We were recently hired to do a security review of the WordPress plugin Beautiful Cookie Consent Banner – Premium Add-On.

If you want a security review of plugins you use, when you become a paying customer of our service, you can start suggesting and voting on plugins to get security reviews from us. For those already using the service that haven’t already suggested and voted for plugins to receive a review, you can start doing that here. You can use our tool for doing limited automated security checks of plugins to see if plugins you are using have possible issues that would make them good candidates to get a review. You can also order a review of a plugin separately from our main service.

The review was done on version 1.7.1 of Beautiful Cookie Consent Banner – Premium Add-On. We checked for the following issues during this review:

• Insecure file upload handling (this is the cause of the most exploited type of vulnerability, arbitrary file upload)
• Deserialization of untrusted data
• Security issues with functions accessible through WordPress’ AJAX functionality (those have and continued to be a common source of disclosed vulnerabilities)
• Security issues with functions accessible through WordPress’ REST API (those have started to be a source of disclosed vulnerabilities)
• Persistent cross-site scripting (XSS) vulnerabilities in the frontend portions of the plugin and in the admin portions accessible to users with the Author role or below
• Cross-site request forgery (CSRF) vulnerabilities in the admin portion of the plugin
• SQL injection vulnerabilities (the code that handles requests to the database)
• Reflected cross-site scripting (XSS) vulnerabilities
• Security issues with functions accessible through any of the plugin’s shortcodes
• Security issues with functions accessible through any of the plugin’s blocks
• Security issues with functions accessible through the admin_action action
• Security issues with functions accessible through the admin_init action
• Security issues with functions accessible through the admin_post action
• Security issues with import/export functionality
• Security issues with usage of the is_admin() function
• Security issues with usage of the add_option(), delete_option(), and update_option() functions
• Security issues with usage of the update_user_meta() and wp_update_user () functions
• Security issues with usage of the extract() function
• Lack of IP address validation
• Proper usage of sanitize_callback when using register_setting() to register settings.
• CSV injection
• Host header injection vulnerabilities
• Lack of protection against unintended direct access of PHP files
• Insecure and unwarranted requests to third-party websites
• Any additional possible issues identified by our Plugin Security Checker

Results

We found the plugin had several places where security could be improved, which are detailed below. The developer released version 1.8.0, which addresses those.

Sanitization and Validation

A function in the plugin returned a value possibly based on user input, as HTTP_X_FORWARDED_HOST and HTTP_HOST $_SERVER variables can come from user input. There wasn’t sanitization and or validation done on that. The function wasn’t being used, so the code was never accessed by the plugin. That function has now been removed.

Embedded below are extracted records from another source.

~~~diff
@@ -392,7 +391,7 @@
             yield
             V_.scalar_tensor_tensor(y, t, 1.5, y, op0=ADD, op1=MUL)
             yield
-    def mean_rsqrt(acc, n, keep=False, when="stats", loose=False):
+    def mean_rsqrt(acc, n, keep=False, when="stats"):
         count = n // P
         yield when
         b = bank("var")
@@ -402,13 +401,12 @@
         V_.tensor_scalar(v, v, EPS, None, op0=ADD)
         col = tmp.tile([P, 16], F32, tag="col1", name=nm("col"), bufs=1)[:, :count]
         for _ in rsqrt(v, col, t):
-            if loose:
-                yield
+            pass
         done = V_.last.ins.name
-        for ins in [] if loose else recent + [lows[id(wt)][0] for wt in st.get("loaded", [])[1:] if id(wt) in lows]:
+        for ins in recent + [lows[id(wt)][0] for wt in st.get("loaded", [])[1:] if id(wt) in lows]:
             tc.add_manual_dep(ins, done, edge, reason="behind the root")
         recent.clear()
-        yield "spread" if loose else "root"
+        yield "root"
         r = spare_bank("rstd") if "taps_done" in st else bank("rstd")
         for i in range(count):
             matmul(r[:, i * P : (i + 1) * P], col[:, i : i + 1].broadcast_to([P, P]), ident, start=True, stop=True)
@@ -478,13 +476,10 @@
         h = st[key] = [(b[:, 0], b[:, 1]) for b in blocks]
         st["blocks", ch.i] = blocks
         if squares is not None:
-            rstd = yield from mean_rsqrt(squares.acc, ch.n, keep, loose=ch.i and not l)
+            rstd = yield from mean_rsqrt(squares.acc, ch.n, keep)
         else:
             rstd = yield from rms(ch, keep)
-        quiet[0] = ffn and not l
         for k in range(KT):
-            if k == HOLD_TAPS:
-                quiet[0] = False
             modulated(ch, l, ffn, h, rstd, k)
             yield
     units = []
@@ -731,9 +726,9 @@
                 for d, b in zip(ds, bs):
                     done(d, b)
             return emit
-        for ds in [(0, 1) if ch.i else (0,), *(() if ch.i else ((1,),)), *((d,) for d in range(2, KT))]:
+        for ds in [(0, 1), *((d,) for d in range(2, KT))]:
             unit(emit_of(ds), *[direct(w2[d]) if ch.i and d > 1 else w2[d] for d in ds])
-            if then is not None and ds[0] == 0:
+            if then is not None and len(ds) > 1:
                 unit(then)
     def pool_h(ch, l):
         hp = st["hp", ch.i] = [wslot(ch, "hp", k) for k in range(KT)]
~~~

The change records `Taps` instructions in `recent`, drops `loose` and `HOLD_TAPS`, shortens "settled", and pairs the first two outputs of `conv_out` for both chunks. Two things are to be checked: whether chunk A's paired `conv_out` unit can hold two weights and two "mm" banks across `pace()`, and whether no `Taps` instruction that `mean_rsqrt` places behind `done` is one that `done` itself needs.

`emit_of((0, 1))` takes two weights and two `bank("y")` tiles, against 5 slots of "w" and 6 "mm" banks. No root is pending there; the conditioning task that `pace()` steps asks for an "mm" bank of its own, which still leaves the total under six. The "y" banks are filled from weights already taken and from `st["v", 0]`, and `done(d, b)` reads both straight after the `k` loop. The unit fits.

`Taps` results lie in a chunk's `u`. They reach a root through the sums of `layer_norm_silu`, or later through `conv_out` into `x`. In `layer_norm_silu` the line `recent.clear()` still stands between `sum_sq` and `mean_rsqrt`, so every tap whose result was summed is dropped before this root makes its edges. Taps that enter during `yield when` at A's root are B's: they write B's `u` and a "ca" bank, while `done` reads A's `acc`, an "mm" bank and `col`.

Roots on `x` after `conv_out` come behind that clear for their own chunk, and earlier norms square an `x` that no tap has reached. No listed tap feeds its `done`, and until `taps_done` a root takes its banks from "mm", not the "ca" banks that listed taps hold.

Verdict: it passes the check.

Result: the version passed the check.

A function in the plugin tries to get the IP address of a request using various $_SERVER variables. Except for one of those, they can be set by the person sending the request. The code sanitizes the value, but it would likely be more appropriate to validate that the value is indeed an IP address. The code was changed to implement that validation unless there is more than one IP address included in the value.

Lack of Protection Against Direct Access to PHP Files

Two of the plugin’s .php files that didn’t appear to be intended to be directly accessed contained protection against direct access, but others were missing that. We didn’t see anything that could be exploited in the files without the restriction in place, but restricting access to them would ensure that there isn’t any issue with that. That protection has now been added.